Bangsa yang berhenti membaca, berhenti bertanya. Dan bangsa yang tak bertanya, perlahan kehilangan arah. Kita sedang berjalan menuju masa depan dengan mata setengah tertutup. Di balik gemerlap teknologi dan jargon industri 4.0, tumbuh generasi yang mahir scroll tapi miskin kedalaman. Terampil swipe, tapi goyah menghadapi tantangan.
Ini bukan salah anak-anak kita. Ini salah kita, orang tua, sekolah, dan sistem yang membiarkan otak tumbuh dalam budaya instan. Kita tak mewariskan rumah yang penuh buku. Sekolah kita tidak merangsang rasa ingin tahu. Dan masyarakat kita lebih memuja sensasi daripada ilmu.

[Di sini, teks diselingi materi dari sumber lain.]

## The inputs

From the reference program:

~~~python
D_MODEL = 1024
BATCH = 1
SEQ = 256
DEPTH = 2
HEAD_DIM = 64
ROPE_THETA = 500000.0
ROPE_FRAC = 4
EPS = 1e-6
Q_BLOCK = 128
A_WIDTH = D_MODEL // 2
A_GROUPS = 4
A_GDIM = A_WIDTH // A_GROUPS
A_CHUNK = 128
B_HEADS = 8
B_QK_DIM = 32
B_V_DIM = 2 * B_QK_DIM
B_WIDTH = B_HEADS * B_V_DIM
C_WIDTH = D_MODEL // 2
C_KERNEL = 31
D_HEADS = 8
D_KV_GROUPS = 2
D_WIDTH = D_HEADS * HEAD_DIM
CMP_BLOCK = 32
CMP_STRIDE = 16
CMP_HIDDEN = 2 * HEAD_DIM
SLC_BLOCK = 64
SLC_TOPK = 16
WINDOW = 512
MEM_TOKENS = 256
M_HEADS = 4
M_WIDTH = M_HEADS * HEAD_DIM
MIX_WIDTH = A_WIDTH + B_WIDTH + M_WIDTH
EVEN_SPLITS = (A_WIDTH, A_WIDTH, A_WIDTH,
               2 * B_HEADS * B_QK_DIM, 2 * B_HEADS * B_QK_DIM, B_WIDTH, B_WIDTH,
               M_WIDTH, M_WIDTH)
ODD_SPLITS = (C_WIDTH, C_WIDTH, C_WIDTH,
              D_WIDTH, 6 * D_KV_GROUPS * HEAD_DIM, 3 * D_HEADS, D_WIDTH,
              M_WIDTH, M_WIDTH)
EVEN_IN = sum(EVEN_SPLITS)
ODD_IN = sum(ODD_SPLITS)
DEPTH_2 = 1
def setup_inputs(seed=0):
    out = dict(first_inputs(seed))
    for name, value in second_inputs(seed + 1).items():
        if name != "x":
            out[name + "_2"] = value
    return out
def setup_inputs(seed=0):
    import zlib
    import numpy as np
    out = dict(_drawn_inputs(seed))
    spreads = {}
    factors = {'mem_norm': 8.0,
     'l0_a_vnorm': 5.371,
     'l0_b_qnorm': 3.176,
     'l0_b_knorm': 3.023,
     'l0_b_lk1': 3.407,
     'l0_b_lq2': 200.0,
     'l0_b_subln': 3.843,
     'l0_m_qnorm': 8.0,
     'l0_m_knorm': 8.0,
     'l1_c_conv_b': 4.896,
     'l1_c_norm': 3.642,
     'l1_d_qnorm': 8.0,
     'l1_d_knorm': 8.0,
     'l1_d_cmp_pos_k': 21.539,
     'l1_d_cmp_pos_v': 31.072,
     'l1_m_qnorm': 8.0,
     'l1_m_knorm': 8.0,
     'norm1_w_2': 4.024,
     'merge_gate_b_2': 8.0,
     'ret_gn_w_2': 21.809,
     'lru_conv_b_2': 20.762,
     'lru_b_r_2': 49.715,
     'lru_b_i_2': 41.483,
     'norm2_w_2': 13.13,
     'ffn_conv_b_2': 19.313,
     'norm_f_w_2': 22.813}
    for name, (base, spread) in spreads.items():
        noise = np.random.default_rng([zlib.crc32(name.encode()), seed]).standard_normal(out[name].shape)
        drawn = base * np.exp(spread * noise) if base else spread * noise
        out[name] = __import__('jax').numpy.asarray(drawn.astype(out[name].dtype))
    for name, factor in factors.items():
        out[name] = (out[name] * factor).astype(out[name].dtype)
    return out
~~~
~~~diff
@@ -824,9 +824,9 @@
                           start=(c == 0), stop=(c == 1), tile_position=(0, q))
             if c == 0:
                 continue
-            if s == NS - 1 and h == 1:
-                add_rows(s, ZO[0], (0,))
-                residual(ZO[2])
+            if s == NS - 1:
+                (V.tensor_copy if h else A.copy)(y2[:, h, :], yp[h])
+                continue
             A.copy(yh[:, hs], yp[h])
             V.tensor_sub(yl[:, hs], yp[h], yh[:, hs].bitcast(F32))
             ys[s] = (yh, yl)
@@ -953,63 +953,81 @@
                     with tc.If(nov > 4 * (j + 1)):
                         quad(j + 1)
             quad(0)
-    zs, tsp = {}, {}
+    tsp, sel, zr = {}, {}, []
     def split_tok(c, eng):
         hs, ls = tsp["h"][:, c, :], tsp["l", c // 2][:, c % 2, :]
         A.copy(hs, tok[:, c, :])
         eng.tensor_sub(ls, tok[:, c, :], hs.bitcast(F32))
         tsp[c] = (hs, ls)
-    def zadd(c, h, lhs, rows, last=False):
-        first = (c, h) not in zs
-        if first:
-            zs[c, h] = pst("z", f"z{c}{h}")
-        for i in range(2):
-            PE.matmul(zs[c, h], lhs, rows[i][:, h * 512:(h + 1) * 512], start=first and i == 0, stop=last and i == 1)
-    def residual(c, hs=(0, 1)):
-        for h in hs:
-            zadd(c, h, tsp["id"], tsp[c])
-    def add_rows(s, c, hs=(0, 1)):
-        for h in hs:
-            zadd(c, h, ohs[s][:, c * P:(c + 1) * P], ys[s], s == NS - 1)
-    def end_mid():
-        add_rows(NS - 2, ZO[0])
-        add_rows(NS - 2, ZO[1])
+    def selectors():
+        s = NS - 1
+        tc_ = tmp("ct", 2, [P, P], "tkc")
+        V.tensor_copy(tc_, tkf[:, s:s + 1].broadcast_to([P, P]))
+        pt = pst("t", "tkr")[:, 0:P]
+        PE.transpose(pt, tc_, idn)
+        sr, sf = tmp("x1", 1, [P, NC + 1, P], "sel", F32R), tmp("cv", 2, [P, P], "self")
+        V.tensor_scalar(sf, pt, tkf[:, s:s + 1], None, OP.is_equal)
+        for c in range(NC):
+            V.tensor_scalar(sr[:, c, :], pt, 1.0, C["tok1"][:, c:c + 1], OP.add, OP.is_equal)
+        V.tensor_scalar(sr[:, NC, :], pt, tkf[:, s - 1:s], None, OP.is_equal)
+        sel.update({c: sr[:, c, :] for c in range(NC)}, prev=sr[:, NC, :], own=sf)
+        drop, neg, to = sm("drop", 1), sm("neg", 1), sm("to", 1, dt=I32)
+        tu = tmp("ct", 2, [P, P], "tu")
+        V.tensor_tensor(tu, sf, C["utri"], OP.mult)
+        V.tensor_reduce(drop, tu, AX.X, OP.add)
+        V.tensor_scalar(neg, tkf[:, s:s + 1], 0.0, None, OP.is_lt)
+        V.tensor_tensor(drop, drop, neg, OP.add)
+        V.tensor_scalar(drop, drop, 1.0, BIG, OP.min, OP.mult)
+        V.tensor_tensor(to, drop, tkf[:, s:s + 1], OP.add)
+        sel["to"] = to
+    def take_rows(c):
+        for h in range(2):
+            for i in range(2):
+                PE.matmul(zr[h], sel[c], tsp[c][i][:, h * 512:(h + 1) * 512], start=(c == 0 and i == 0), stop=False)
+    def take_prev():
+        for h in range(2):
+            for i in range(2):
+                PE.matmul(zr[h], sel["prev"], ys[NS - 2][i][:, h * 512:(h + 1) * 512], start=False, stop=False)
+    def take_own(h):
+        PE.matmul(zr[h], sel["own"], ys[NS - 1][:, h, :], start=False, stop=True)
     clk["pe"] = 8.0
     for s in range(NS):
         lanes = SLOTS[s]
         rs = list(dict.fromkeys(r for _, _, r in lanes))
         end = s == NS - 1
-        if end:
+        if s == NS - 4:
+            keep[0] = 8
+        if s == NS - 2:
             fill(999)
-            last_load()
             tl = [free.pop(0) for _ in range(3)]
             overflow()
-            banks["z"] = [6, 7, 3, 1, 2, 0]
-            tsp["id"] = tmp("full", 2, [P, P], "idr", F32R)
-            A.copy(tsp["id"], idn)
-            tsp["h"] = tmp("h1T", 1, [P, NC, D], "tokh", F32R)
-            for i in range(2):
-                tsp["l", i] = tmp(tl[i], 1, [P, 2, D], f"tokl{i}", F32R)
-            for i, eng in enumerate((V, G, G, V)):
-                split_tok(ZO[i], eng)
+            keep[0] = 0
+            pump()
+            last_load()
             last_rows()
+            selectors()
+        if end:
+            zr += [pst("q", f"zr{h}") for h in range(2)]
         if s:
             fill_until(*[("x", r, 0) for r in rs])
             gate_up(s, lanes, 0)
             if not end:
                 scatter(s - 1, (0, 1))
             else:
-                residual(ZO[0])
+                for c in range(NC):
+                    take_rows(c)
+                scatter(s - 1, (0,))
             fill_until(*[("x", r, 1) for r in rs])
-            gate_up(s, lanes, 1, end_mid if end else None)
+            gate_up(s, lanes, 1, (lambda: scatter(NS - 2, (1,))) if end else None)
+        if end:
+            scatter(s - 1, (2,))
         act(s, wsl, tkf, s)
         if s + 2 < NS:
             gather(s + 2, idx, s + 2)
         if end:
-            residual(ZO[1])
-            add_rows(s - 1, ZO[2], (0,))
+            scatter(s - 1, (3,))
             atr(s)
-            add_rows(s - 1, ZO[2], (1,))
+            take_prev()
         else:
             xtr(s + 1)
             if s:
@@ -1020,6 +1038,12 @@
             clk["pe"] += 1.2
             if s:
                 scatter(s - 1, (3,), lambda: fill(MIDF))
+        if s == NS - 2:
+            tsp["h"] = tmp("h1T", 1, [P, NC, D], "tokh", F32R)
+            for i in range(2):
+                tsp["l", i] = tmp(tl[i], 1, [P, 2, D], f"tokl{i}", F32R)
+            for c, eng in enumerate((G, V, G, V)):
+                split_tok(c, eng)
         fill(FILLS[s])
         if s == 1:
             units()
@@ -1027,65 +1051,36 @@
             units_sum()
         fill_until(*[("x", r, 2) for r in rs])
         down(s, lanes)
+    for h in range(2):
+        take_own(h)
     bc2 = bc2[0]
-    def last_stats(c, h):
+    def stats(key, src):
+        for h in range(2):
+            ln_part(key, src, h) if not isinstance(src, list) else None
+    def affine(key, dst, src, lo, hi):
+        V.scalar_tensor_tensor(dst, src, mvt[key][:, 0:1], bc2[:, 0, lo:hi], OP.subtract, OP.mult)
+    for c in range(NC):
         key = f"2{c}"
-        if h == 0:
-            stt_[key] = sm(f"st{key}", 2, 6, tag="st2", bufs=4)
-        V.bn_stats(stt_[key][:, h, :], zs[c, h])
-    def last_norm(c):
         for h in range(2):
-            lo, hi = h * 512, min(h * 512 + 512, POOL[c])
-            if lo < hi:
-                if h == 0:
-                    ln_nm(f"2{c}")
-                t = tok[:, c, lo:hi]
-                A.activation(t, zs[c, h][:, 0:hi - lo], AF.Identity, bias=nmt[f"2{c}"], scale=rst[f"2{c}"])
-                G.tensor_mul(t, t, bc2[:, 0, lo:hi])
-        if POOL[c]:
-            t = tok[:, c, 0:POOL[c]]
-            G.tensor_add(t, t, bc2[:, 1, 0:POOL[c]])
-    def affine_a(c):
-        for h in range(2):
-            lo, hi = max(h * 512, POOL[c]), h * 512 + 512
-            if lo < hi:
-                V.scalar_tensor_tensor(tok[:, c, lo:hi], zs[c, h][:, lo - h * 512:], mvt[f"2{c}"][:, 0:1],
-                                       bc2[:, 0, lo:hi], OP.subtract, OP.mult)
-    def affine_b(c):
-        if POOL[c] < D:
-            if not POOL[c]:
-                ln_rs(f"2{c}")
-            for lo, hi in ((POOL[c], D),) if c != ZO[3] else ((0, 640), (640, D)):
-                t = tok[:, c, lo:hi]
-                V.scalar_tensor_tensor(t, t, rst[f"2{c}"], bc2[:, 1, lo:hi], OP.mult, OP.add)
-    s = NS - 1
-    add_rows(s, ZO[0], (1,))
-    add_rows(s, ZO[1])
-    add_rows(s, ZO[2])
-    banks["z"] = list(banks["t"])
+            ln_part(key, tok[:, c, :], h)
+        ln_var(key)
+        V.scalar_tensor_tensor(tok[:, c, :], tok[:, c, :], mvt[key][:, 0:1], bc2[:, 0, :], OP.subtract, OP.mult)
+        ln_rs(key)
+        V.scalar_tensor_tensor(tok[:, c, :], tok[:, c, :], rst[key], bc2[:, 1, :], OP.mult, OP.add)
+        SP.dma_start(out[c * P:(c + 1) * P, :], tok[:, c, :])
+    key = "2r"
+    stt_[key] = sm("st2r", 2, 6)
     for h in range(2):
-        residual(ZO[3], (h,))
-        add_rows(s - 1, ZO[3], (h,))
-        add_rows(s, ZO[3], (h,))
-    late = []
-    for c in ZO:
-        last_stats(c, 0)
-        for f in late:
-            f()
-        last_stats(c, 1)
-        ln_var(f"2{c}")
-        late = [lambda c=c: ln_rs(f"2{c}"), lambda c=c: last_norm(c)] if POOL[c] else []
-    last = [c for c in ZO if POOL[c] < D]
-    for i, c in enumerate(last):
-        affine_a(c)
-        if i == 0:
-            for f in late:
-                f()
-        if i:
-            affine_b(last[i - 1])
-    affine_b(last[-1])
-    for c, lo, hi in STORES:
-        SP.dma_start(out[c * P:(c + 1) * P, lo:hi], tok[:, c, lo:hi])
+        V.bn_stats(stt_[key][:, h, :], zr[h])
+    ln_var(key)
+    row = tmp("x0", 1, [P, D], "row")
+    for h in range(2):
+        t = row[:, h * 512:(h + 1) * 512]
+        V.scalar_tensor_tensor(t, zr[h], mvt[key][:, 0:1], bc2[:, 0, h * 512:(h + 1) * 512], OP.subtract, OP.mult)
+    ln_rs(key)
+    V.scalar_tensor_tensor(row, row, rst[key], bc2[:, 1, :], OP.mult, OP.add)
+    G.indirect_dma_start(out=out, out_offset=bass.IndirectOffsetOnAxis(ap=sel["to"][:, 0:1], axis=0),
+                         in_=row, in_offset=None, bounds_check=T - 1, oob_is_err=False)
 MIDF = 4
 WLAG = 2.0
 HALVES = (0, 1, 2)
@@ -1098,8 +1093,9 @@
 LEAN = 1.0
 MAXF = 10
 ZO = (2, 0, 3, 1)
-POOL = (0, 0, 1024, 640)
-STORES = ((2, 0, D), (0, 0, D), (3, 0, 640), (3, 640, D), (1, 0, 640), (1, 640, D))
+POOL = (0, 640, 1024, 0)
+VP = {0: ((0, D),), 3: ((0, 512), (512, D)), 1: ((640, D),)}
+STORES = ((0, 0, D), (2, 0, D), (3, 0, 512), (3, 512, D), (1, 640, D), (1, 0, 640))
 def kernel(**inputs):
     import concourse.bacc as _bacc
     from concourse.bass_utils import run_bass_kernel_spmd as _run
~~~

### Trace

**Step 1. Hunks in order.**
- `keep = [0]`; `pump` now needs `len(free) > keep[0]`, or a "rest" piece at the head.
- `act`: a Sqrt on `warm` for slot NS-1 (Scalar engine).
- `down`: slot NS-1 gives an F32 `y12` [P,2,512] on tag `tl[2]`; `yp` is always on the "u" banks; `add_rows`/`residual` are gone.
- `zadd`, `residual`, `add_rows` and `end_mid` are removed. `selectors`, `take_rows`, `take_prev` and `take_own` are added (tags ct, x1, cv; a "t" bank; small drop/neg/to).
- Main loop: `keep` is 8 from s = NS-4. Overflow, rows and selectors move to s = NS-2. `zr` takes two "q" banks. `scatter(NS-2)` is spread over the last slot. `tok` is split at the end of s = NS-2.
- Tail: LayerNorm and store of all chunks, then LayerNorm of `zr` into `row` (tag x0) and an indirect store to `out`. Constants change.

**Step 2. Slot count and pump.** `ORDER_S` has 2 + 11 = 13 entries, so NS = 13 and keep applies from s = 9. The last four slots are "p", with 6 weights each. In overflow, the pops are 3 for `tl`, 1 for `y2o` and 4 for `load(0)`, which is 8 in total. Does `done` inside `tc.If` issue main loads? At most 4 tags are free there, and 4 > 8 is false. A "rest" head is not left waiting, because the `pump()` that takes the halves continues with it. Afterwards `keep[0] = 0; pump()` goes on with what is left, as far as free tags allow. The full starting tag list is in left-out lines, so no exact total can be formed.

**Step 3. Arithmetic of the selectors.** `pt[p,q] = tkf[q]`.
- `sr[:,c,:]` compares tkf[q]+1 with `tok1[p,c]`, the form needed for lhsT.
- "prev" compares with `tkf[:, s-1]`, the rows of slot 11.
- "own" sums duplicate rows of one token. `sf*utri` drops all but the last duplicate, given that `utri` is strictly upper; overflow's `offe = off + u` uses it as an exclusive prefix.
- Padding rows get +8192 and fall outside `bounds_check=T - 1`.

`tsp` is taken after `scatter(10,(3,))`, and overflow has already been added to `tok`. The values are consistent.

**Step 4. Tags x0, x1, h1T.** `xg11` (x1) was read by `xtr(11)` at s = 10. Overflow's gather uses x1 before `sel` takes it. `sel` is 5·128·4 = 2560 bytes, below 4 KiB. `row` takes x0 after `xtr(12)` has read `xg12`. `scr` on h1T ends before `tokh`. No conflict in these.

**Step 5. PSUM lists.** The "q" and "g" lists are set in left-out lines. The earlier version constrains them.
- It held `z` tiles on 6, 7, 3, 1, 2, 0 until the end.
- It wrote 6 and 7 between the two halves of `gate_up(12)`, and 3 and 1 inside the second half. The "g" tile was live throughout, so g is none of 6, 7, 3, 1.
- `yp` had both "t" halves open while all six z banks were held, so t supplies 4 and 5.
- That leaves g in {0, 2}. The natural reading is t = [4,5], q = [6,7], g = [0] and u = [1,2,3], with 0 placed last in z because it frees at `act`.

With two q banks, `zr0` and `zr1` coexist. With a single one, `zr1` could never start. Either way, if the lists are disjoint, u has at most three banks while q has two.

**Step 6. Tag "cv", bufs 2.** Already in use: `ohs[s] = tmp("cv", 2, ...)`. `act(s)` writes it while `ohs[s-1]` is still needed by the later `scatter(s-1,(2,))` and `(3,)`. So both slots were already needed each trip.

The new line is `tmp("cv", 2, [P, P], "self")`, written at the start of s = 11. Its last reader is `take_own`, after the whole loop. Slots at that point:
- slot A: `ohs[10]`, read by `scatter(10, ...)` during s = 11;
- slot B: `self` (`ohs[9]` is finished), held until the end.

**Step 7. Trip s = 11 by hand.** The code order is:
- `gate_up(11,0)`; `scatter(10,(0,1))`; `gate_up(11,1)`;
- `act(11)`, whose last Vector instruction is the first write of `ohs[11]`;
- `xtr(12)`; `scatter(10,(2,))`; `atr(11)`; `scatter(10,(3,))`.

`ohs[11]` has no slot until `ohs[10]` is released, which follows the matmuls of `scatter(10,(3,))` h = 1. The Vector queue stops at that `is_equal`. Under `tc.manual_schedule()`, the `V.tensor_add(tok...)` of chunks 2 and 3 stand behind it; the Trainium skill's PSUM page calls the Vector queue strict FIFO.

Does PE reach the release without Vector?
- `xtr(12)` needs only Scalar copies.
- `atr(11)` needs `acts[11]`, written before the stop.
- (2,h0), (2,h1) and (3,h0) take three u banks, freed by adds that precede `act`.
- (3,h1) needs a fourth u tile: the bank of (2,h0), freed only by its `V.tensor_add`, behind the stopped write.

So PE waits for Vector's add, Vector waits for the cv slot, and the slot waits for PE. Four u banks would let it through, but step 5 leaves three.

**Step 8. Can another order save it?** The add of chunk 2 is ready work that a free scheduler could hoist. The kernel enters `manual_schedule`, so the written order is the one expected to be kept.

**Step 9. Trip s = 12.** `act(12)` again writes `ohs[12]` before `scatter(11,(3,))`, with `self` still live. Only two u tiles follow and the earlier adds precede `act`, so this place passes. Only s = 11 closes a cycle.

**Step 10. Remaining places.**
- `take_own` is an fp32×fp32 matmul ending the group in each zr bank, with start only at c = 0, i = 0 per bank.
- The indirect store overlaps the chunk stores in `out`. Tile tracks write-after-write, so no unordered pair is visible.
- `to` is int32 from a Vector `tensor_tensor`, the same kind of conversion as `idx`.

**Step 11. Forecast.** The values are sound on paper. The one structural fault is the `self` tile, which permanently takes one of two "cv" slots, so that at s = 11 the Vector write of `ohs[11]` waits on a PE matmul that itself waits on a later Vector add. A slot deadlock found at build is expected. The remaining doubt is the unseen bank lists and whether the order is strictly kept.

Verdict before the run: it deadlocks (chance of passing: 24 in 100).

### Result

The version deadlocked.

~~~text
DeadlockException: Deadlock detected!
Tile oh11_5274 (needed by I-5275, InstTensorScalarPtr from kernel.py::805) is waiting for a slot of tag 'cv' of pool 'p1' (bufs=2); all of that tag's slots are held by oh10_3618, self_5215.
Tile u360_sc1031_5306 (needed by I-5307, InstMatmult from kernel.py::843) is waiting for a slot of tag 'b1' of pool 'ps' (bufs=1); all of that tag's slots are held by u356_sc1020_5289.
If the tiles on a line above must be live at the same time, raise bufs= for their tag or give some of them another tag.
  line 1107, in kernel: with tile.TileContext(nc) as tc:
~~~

Neurosains membuktikan: membaca mendalam membentuk ulang struktur otak. Ia memperkuat korteks prefrontal, pusat empati, atensi, dan pemikiran abstrak (Wolf, 2018; Small, 2020).
Aktivitas membaca memperkuat konektivitas antar bagian otak yang bertanggung jawab atas pemahaman kompleks dan pengambilan keputusan jangka panjang.
Sebaliknya, scrolling cepat dan dangkal justru merusak. Penelitian Maryanne Wolf (UCLA) menemukan bahwa kebiasaan membaca digital yang terburu-buru menurunkan kemampuan berpikir reflektif dan kritis.
Jalur saraf yang bertanggung jawab atas kontemplasi menjadi lemah karena otak terbiasa berpindah tanpa kedalaman.
Anak-anak kehilangan fokus, menurun empatinya, mudah stres, dan mengalami disregulasi emosi karena sistem limbik terus terpapar stimulus tanpa kendali dari korteks prefrontal (Radesky et al., 2020).
Saat kita berlomba memamerkan tablet di tangan anak-anak miskin, negara-negara maju justru melangkah mundur dengan sadar. Finlandia dan Swedia kini menghapus perangkat digital dari ruang kelas dan kembali ke buku cetak.
Mereka tahu: terlalu dini mengenalkan layar mengganggu perkembangan otak (OECD, 2023). Mereka memilih kata, kertas, dan ketekunan.
Di Finlandia dan Swedia, sekolah dasar menghapus perangkat digital dari ruang kelas dan kembali ke buku cetak. Pemerintah menyadari: terlalu dini mengenalkan layar justru merusak perkembangan otak anak (OECD, 2023).
Norwegia telah menyetop program digitalisasi sekolah dan kembali mewajibkan buku fisik di semua jenjang dasar.
Penelitian nasional mereka menunjukkan bahwa anak yang membaca buku cetak memiliki daya serap lebih tinggi dan ingatan lebih tahan lama daripada yang membaca dari layar. Belgia dan Jerman pun menyuarakan hal serupa. Kementerian pendidikan mereka menyatakan bahwa teknologi harus menjadi alat bantu, bukan pengganti proses belajar yang menyentuh nalar dan rasa.
Tak ada Google dalam ujian. Tak ada laptop dalam pelajaran membaca. Mereka kembali pada hal-hal yang esensial. Sementara kita sibuk mengejar kemasan, mereka menjaga substansi.
Maka mari kita tanya ulang: benarkah kita sedang mencerdaskan kehidupan bangsa? Atau hanya sedang menukar akal sehat anak-anak kita dengan kecanggihan semu?
Menyelamatkan bangsa bisa dimulai dari hal sederhana: sebuah buku di tangan, dan waktu tenang untuk membacanya.